Por mais de cinco meses, um clipe de um minuto no qual duas crianças moviam seus olhos sob o som de Don´t Stop The Rock, um hip hop, foi um dos vídeos mais vistos da internet. Criado pela Fallon para a Cadbury (a mesma parceria que gerou o filme Gorilla), Eyebrow Dance foi apenas uma das diversas peças criadas no Reino Unido, junto com a Dança de T-Mobile, Rollerbabies da Evian e a Sheep Led da Samsung, que dominaram o ranking de vídeos virais de AdAge (confira os vídeos citados abaixo).

A coincidência traz a questão: Por que o Reino Unido é pródigo em produzir este tipo de publicidade? Para além de respostas manjadas como inserir o comercial na hora e no canal certos, a mais correta é que que no centro de tudo há uma ideia criativa forte.

"Essas campanhas têm tido muita repercussão", afirma Scott Button, fundador e CEO da Unruly Media, responsável pelas campanhas de T-Mobile e Evian. "Você pode pagar para chega a 1 ou 2 milhões de audiência, mas além disso você precisa ter conteúdo com força emotiva para conectar com o usuário final", completa.

Os britânicos têm se especializado em criar publicidade que engaja o público em outros meios. Nesse aspecto, aparecem crianças e animais, bem como ações coletivas aparentemente impossíveis de se orquestrar, como Dance, de T-Mobile, no qual dezenas de pessoas dançaram em uma estação de trem de Liverpool. Uma reação comum a esses anúncios é questionar se isso é real. Como eles fizeram isso?

Para Chris Willingham, sócio da Fallon, todas essas peças engajam, com um apelo amplo. "Todos, desde crianças no playground até avôs se conectaram com Eyebrows, mas o que realmente chama a atenção é o nível de interatividade, já que houve centenas de remixes que mantiveram as pessoas envolvidas com a ideia", afirmou.

Para Toni Smith, diretor gerente da Viral Factory, que criou o vídeo Sheep, da Samsung, mesmo que essas campanhas não sejam voltadas para o mercado norte-americano, elas acabam repercutindo por lá, já que, para ele, "popularidade tem a ver com criatividade, e não distribuição".

Kate Stanners, diretora-executiva de criação da Saatchi&Saatchi, que criou o comercial da T-Mobile, afirma que esses virais são divertidos e alegres. "É um pouco de diversão que te faz sentir mais feliz e dá a sensação de que é bom ser um humano".

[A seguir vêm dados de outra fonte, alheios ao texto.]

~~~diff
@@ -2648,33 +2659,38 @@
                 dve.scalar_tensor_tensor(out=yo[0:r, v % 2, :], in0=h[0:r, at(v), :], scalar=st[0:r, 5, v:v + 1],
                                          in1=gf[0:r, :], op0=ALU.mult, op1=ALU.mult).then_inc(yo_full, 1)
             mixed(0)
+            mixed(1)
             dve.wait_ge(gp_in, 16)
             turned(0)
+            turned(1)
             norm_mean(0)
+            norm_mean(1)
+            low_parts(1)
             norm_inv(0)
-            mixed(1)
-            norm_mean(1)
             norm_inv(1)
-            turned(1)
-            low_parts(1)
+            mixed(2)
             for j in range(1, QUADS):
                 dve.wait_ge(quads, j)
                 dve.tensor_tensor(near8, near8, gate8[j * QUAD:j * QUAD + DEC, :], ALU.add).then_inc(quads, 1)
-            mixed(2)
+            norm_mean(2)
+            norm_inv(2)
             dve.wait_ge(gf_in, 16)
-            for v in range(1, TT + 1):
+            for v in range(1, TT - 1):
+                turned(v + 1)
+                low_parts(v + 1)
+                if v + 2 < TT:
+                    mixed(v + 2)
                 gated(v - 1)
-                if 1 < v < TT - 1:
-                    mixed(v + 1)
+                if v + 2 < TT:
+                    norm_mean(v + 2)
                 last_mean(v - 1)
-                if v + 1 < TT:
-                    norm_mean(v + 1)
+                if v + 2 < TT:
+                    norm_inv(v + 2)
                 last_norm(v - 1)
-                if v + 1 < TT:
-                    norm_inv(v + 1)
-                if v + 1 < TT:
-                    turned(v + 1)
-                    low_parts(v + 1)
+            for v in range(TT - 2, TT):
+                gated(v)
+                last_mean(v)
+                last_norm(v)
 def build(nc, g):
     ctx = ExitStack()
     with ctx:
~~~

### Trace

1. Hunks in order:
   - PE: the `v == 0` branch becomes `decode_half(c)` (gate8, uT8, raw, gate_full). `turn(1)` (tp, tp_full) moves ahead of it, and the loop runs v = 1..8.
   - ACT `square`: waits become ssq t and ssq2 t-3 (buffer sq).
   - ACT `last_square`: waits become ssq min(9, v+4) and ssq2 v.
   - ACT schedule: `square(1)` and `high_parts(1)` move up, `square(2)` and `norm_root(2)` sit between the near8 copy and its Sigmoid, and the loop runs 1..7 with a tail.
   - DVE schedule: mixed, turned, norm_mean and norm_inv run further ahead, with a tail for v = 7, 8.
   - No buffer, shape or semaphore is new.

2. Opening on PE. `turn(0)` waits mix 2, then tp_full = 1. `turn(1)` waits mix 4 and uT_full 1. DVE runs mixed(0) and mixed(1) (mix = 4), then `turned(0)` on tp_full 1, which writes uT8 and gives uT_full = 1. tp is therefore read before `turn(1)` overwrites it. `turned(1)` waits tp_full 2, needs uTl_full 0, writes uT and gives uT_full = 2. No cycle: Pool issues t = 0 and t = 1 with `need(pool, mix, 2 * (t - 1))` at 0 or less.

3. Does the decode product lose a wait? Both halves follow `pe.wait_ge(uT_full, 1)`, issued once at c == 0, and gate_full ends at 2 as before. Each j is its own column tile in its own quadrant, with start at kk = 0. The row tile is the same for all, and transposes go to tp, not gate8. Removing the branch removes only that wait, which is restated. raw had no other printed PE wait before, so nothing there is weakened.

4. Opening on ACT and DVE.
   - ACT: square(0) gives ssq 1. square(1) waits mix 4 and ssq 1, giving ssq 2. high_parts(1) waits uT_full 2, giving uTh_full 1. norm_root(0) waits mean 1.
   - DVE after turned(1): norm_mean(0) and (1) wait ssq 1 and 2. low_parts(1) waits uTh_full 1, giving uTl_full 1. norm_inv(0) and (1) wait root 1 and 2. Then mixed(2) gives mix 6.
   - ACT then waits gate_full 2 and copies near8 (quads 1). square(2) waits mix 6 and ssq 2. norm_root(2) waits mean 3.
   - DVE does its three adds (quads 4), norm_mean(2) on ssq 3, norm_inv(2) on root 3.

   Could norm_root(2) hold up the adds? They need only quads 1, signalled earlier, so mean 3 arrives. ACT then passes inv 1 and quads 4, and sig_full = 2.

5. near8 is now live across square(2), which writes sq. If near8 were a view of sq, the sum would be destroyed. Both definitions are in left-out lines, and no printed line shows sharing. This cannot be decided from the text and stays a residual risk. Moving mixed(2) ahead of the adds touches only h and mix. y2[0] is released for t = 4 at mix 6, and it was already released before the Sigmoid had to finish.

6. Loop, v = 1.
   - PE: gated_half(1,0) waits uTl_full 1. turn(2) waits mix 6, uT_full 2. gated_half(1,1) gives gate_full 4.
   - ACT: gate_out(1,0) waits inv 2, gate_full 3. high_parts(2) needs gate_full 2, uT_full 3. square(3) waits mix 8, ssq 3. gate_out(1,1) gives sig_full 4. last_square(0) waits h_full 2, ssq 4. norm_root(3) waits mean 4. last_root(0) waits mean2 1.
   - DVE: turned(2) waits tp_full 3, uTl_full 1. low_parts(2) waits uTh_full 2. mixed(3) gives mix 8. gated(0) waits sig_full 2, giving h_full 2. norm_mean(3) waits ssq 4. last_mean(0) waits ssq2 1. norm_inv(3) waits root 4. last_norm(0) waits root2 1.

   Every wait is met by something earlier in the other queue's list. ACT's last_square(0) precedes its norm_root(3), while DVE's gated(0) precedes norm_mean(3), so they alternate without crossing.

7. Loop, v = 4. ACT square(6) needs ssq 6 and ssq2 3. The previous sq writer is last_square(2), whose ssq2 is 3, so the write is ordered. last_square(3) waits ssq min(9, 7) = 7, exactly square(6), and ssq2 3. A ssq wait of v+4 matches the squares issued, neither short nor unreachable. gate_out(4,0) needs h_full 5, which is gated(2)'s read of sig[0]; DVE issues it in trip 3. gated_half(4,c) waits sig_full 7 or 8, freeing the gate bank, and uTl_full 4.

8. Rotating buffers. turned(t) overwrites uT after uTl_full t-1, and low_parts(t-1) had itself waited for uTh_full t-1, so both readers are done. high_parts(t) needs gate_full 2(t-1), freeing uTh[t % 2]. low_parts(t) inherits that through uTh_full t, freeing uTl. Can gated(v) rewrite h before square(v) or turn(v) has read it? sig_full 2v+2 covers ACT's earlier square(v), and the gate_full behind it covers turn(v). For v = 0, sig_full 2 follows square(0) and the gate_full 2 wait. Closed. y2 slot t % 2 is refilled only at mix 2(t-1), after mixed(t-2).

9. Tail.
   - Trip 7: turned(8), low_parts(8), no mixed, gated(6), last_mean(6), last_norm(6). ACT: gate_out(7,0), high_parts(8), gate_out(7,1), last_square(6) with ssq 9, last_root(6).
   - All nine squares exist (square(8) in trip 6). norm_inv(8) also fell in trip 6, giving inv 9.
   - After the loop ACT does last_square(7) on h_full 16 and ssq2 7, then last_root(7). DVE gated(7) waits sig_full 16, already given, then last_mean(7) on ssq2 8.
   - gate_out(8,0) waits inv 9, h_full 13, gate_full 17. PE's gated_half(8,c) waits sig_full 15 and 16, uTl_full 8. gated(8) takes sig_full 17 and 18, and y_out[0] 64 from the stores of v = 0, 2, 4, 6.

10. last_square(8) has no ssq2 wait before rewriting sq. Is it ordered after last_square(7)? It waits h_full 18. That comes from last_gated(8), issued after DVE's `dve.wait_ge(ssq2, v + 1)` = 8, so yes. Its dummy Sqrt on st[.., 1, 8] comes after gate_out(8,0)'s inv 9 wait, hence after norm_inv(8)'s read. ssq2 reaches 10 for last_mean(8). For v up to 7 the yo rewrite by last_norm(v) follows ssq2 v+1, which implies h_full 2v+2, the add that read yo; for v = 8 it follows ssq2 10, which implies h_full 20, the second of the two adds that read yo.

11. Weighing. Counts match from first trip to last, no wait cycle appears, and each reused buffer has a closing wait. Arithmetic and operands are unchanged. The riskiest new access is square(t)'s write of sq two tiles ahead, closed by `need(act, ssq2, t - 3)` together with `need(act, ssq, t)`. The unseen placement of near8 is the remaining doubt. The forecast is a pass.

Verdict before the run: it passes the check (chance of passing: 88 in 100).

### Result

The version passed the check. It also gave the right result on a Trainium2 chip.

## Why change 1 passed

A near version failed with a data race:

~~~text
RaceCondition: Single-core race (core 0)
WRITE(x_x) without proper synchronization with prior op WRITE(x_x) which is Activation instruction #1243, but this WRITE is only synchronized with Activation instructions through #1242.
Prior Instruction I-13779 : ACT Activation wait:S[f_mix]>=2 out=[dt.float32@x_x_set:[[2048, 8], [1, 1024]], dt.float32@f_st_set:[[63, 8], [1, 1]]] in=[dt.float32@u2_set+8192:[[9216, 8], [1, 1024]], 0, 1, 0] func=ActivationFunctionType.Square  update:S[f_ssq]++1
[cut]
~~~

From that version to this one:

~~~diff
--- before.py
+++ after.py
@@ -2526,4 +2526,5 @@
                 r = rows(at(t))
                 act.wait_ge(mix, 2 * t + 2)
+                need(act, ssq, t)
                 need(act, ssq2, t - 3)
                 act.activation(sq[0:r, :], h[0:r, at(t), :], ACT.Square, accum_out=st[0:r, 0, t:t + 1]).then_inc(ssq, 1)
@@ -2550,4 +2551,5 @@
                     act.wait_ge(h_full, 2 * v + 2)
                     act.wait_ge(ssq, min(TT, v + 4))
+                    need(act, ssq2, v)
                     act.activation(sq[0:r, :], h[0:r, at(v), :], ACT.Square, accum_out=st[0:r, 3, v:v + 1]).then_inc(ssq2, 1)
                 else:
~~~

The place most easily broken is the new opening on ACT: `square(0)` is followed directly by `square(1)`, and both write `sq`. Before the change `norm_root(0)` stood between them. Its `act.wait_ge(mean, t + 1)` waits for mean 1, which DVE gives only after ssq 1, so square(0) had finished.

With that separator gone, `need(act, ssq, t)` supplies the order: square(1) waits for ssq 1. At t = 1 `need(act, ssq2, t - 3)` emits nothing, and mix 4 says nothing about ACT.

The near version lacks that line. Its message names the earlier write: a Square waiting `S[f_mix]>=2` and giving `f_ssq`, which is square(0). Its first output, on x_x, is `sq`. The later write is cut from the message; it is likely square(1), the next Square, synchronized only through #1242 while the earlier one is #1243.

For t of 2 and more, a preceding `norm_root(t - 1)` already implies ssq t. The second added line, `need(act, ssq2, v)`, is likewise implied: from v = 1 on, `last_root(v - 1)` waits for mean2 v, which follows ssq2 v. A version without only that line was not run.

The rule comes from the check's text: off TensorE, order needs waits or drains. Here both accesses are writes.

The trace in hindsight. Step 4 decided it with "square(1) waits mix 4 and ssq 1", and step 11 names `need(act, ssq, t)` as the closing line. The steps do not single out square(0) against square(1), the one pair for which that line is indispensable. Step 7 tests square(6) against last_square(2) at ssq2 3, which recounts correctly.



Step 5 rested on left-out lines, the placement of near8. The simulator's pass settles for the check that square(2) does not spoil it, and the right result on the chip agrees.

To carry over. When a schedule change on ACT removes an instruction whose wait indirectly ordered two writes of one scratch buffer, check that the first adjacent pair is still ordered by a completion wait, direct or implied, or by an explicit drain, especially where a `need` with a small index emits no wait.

E apesar da pouca aparição das marcas nesses virais, eles podem ter grandes efeitos sobre as vendas. A T-Mobile as ampliou em 25% no Reino Unido, mesmo diante da recessão e segundo o sócio da Saatchi&Saatchi Paul Silburn a campanha melhorou a percepção da marca.

As vendas de Cadbury aumentaram 9,7% graças ao sucesso de Gorilla, e cresceram ainda mais, 11,4%, depois de Eyebrows.

Remi Babinet, fundador da BETC Euro RSCG de Paris, agência de Evian, afirmou que o espetáculo de Rollerbabies era completamente novo, e que a música é um componente vital. "E também é um período global de renascimento e novos começos. É otimista e alegre", afirma.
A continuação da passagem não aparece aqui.